AIM OF THE TASK. For every line in the data below that contains "shown", copy the line.

—————

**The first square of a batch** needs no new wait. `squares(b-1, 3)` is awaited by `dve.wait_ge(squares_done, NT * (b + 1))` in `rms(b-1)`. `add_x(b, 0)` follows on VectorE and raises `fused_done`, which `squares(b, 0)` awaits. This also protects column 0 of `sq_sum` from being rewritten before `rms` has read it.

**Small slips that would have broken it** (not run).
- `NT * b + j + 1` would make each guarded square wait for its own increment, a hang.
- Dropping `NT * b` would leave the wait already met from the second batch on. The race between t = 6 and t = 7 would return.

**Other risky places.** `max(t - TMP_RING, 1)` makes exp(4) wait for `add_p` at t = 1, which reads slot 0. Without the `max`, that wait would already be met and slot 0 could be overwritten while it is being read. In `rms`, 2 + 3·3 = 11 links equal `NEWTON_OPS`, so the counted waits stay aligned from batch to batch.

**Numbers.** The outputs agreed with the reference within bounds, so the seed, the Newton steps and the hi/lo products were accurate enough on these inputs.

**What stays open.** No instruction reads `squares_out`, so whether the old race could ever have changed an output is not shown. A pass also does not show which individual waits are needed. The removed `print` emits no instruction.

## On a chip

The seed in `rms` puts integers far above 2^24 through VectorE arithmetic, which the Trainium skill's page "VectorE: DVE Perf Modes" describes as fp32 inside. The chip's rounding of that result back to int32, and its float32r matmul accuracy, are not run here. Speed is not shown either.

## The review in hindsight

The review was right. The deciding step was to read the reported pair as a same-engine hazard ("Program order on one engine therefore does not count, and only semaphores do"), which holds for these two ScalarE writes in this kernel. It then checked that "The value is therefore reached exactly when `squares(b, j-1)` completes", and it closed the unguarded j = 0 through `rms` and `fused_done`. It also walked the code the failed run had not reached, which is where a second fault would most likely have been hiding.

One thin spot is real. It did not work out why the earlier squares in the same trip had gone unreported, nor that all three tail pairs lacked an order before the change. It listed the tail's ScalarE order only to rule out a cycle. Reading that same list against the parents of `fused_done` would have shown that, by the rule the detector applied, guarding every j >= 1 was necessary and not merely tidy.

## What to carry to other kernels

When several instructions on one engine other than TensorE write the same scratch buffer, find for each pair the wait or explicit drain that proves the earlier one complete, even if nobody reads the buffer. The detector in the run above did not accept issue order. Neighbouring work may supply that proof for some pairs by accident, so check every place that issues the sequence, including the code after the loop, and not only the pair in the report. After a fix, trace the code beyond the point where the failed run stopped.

—————

EXERCISE RESULT.
**What stays open.** No instruction reads `squares_out`, so whether the old race could ever have changed an output is not shown. A pass also does not show which individual waits are needed. The removed `print` emits no instruction.
The seed in `rms` puts integers far above 2^24 through VectorE arithmetic, which the Trainium skill's page "VectorE: DVE Perf Modes" describes as fp32 inside. The chip's rounding of that result back to int32, and its float32r matmul accuracy, are not run here. Speed is not shown either.
One thin spot is real. It did not work out why the earlier squares in the same trip had gone unreported, nor that all three tail pairs lacked an order before the change. It listed the tail's ScalarE order only to rule out a cycle. Reading that same list against the parents of `fused_done` would have shown that, by the rule the detector applied, guarding every j >= 1 was necessary and not merely tidy.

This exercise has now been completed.